Readings in Psychology
Prerequisite: Dept. permission.
Directed readings in the field of psychology chosen by student and approved by faculty member with papers, oral reports and/or examinations required as evidence of work completed. Students should arrange a meeting with a sponsoring faculty member.
PYC 407. 4 cr.
Prerequisite: BIO 108 or BIO 120.
Study of the relationships between the nervous system and behavior.

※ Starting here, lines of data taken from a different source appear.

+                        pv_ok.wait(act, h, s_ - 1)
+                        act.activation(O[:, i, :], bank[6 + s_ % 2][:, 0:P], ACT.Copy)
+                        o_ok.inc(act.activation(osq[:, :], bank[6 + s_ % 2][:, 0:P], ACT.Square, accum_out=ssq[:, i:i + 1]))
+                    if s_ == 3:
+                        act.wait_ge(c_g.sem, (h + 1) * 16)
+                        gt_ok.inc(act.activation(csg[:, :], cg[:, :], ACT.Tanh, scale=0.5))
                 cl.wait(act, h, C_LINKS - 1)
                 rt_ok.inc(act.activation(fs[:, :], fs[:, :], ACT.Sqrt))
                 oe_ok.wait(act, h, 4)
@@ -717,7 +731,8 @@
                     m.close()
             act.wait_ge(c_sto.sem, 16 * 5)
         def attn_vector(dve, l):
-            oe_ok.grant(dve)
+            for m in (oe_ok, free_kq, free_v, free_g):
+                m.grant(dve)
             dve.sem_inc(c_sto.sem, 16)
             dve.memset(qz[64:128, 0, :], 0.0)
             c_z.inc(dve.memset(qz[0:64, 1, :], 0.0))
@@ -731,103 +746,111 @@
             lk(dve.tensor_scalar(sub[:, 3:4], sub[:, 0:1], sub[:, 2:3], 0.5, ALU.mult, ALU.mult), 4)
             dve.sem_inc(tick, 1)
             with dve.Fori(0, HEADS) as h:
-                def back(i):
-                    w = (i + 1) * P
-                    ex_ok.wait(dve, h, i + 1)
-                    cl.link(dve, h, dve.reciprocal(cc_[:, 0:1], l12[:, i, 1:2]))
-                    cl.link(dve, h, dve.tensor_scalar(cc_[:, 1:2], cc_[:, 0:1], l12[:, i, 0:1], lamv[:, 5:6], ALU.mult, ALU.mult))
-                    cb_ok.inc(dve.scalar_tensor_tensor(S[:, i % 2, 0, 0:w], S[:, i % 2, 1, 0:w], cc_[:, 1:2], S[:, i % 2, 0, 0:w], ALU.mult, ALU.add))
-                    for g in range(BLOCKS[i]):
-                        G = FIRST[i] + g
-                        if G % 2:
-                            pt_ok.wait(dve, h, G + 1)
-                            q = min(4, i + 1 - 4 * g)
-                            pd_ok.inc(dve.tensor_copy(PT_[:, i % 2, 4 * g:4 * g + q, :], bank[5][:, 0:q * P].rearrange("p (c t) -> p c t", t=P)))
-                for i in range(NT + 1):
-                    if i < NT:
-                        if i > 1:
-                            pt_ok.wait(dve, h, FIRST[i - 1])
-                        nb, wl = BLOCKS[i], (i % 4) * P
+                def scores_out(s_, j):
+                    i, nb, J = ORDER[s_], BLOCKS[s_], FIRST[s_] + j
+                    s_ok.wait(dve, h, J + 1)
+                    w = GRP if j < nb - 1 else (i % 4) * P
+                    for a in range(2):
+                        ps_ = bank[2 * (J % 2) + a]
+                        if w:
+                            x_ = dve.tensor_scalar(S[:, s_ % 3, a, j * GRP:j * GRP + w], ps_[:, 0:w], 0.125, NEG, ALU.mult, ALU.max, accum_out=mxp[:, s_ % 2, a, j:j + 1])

This course focuses on the physiology of the nervous system, neural transmission, and neural mechanisms of motivation, emotion, psychopathology and higher brain functions.
PYC 409. 3 cr.
Prerequisite: STA 225, PYC 301.
Study of the theoretical and empirical developments related to the perception and organization of sensory phenomena, human cognition, language comprehension and production.
PYC 410. 1 cr.
Two-hour lab per week to supplement PYC 409 by demonstrating principles discussed in lectures.
PYC 412. 3 cr.
History and Systems
Study of the historical development of psychology and survey of major schools. This course focuses on structuralism, functionalism, psychoanalysis, behaviorism, Gelstalt psychology, contemporary humanism and significant individual contributions, including those of women, people of color and other minorities.
PYC 414. 3 cr.
Learning and Memory
Prerequisite: STA 225, PYC 301.
Study of the major theories and models of human memory and relevant animal models. This course focuses on classical and operant conditioning, cognitive learning theory, information processing, attention and models of short- and long-term memory.
PYC 415. 1 cr.
Learning and Memory Lab
Two hour lab per week to supplement PYC 414 by demonstrating principles discussed in lectures.
PYC 420. 3 cr.
Psychological Testing and Measurement
Prerequisite: STA 225.
Survey of standardized tests such as intelligence, aptitude, achievement, clinical, personality, interests, and values. This course studies nature of psychological tests, standardization procedures, types of scales and scores, norms, reliability, and validity. Social, ethical, legal and other issues in psychological testing are examined.
PYC 440. 3 cr.
Study of cross-cultural forces involved in the socialization process in diverse contexts.
This course draws on research from anthropology, biology and psychology. Students study the effects of cultural and socioeconomic variables on childrens cognitive and affective learning styles.
PYC 451. 3 cr.
Psychology of Death and Dying
Study of the psychology, biology, physiology of death. This course also examines current concerns, medical and psychological, regarding the care and treatment of a terminal patient.
PYC 470 3 cr.
Issues in Industrial/Organizational Psychology
Comprehensive survey of the basic issues in industrial/organizational psychology, including readings and independent projects. Examines the different aspects of industrial/organizational psychology, such as historical perspective, research methods, personnel psychology, organizational psychology.
PYC 473. 1-5 cr.
Pre-requisite: Dept. permission.
Provides opportunities for psychology majors in junior and senior years to work within applied settings to gain clinical, developmental, family life education, and/or experimental experience. It must be arranged through a sponsoring faculty member.
PYC 491. 3 cr.
Research in Developmental Psychology
Study of the role of the scientific method in understanding children and families. This course includes current trends in developmental and contextual theory and research, use of quantitative and qualitative measurement strategies, and the interpretation of research findings in selected areas, including human development and family science.
PYC 495. 3 cr.
A special course under the direction of a staff member for students proposing special interests in research areas. Students must obtain written permission of the staff member and the chairperson of the Psychology Department.